Tradition : Il était une fois le funazushi

Ancêtre des sushis que nous apprécions tant aujourd’hui, ce plat suscite depuis quelque temps un regain d’intérêt.

C’est une véritable composition artistique que propose Tokuyama Hiroaki avec ses funazushi. / © felipe ribon

Tout au long de son histoire, le lac Biwa, au nord-est de Kyôto, a procuré à la capitale médiévale différents produits d’eau douce. De ce fait, il a grandement enrichi la gastronomie kyôtoïte. Parmi les spécialités locales on trouve un plat légendaire : le funazushi. C’est-à-dire l’ancêtre du sushi.
Le sushi tel qu’on le connaît, qui utilise le riz vinaigré associé aux poissons, ne date pas de si longtemps. Il est né à l’époque d’Edo au début du XIXe siècle, et s’appelait à l’époque haya-zushi (“sushi rapide”) par comparaison au sushi qui existait bien avant, un sushi à fermentation, qui nécessite une préparation de plusieurs mois. Jusqu’alors, le “sushi” était, avant tout, une méthode de conservation des protéines animales, technique jadis commune à certaines régions d’Asie du Sud-Est et du sud de la Chine. Les poissons, parfois même la viande, étaient placés dans du sel avec du riz cuit, ce qui lançait le processus de fermentation lactique. L’ingrédient utilisé et le temps de fermentation différait selon les régions, mais ce met existait déjà au VIIIe siècle, et a continué d’exister parallèlement au “nouveau sushi”.
Au bord du lac Biwa, aujourd’hui encore, quelques ateliers confectionnent ce funazushi. Le poisson funa (poisson d’eau douce qui appartient au genre carassius), et notamment l’espèce nigorobuna, endémique du lac Biwa, est l’ingrédient de choix pour cette préparation. Les poissons sont pêchés au printemps, écaillés et vidés de leurs boyaux. On les remplit de sel et on les laisse mariner jusqu’au début de l’été.
Ils sont ensuite sortis du sel, puis fourrés et recouverts de riz cuit. Puis, on laisse la fermentation lactique agir. Ils seront prêts à consommer fin novembre-début décembre. Huit ou neuf mois de préparation sont nécessaires pour la fermentation du poisson.

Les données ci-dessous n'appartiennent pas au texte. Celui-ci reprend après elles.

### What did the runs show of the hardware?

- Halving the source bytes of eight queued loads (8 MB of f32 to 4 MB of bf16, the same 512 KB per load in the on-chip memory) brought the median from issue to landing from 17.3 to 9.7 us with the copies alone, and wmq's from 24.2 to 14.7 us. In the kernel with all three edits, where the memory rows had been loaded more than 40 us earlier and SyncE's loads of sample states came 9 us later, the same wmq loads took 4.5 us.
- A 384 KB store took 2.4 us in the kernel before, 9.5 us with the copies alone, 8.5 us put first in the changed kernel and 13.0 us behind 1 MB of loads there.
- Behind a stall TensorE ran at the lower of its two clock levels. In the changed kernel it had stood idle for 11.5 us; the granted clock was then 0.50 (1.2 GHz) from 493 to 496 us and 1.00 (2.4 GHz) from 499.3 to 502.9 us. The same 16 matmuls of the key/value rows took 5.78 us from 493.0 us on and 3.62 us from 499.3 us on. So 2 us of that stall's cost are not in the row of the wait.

Ce funazushi peut être dégusté en fines tranches (un excellent appelle-saké !), y compris la tête qui peut être consommée coupée en petits morceaux, sur du riz fraîchement cuit sur lequel on versera de l’eau chaude. Cela produit un consommé instantané et naturel, qui peut être parfumé par du wasabi. Idéal pour terminer le repas sur une note de douce quiétude… Le funazushi peut se conserver pendant un an, deux ans… Son goût évoluant.

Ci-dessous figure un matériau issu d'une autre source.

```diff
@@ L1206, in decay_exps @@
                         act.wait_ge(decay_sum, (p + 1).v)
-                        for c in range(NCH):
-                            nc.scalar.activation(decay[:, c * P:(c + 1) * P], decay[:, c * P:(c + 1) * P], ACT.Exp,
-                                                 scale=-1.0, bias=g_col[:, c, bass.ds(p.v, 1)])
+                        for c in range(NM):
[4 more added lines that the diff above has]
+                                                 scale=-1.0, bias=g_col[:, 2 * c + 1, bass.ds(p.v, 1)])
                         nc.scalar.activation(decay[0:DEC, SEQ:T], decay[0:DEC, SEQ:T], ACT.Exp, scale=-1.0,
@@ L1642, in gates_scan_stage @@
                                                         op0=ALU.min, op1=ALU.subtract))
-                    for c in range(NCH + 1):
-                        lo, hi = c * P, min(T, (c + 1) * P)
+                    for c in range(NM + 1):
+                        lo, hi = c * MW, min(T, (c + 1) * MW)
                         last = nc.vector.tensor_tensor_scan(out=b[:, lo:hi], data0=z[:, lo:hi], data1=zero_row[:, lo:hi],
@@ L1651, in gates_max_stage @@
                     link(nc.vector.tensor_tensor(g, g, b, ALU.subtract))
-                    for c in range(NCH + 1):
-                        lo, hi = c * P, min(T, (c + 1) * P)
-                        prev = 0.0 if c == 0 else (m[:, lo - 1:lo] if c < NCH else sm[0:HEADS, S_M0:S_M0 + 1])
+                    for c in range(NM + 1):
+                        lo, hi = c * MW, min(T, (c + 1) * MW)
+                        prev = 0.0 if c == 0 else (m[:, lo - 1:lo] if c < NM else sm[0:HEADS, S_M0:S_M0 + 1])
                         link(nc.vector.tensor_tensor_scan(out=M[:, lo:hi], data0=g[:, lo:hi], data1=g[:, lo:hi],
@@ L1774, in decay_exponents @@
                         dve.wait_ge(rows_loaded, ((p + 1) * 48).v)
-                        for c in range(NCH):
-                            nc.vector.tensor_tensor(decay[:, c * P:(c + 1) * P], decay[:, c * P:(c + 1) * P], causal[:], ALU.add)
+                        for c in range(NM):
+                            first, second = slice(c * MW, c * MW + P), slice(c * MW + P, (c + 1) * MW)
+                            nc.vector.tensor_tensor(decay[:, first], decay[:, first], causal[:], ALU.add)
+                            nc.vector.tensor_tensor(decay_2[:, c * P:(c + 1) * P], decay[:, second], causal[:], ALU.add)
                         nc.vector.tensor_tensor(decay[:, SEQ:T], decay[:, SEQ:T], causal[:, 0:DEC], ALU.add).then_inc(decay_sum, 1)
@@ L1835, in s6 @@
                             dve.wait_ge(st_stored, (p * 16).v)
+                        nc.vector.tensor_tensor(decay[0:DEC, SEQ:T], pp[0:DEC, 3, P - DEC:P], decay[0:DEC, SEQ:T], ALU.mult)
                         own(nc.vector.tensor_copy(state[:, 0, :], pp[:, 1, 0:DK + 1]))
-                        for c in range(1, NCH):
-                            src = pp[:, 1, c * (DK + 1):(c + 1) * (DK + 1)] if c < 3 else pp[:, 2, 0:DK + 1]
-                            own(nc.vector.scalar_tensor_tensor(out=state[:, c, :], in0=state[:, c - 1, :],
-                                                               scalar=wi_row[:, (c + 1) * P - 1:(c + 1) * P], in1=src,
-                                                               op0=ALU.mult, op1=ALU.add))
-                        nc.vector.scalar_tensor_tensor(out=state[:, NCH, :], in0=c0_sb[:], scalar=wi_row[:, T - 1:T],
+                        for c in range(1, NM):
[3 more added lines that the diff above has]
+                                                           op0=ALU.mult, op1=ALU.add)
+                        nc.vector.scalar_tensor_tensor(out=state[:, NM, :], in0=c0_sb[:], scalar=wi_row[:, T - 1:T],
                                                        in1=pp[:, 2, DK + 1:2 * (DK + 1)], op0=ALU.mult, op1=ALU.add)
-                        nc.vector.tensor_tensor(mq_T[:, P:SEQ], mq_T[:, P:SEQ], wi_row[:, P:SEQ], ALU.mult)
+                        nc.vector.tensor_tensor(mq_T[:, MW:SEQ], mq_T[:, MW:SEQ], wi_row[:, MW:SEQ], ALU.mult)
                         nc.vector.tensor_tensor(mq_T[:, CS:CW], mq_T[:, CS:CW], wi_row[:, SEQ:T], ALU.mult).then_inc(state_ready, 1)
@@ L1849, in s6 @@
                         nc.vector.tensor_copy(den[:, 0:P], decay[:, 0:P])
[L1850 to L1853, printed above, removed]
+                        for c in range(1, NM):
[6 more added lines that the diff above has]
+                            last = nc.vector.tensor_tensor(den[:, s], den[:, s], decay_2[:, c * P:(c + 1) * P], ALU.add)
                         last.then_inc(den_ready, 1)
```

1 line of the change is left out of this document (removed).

Si depuis quelques années, l’image du funazushi s’est nettement améliorée et figure même parmi les délices de la cuisine du lac Biwa, cela n’a pas toujours été le cas. Il n’était consommé que très localement, et les gens de l’extérieur étaient facilement rebutés : pourquoi s’obliger à goûter ce “poisson fermenté” acide et qui sent fort…
Heureusement, la mode des “produits fermentés” a contribué à la remise à l’honneur du funazushi, et les efforts, dans ce sens, fournis par les producteurs de funazushi ne sont pas négligeables. L’un des précurseurs de la revalorisation de ce plat traditionnel, Tokuyama Hiroaki, tient l’auberge-restaurant Tokuyama-zushi au bord du lac Yogo, un petit lac annexe du lac Biwa, et est considéré comme expert en la matière. Non seulement il est réputé pour son funazushi d’une finesse soutenue par une parfaite maîtrise du processus de fermentation, mais aussi pour l’avoir ouvert à de nouvelles associations, à de nouveaux univers gustatifs.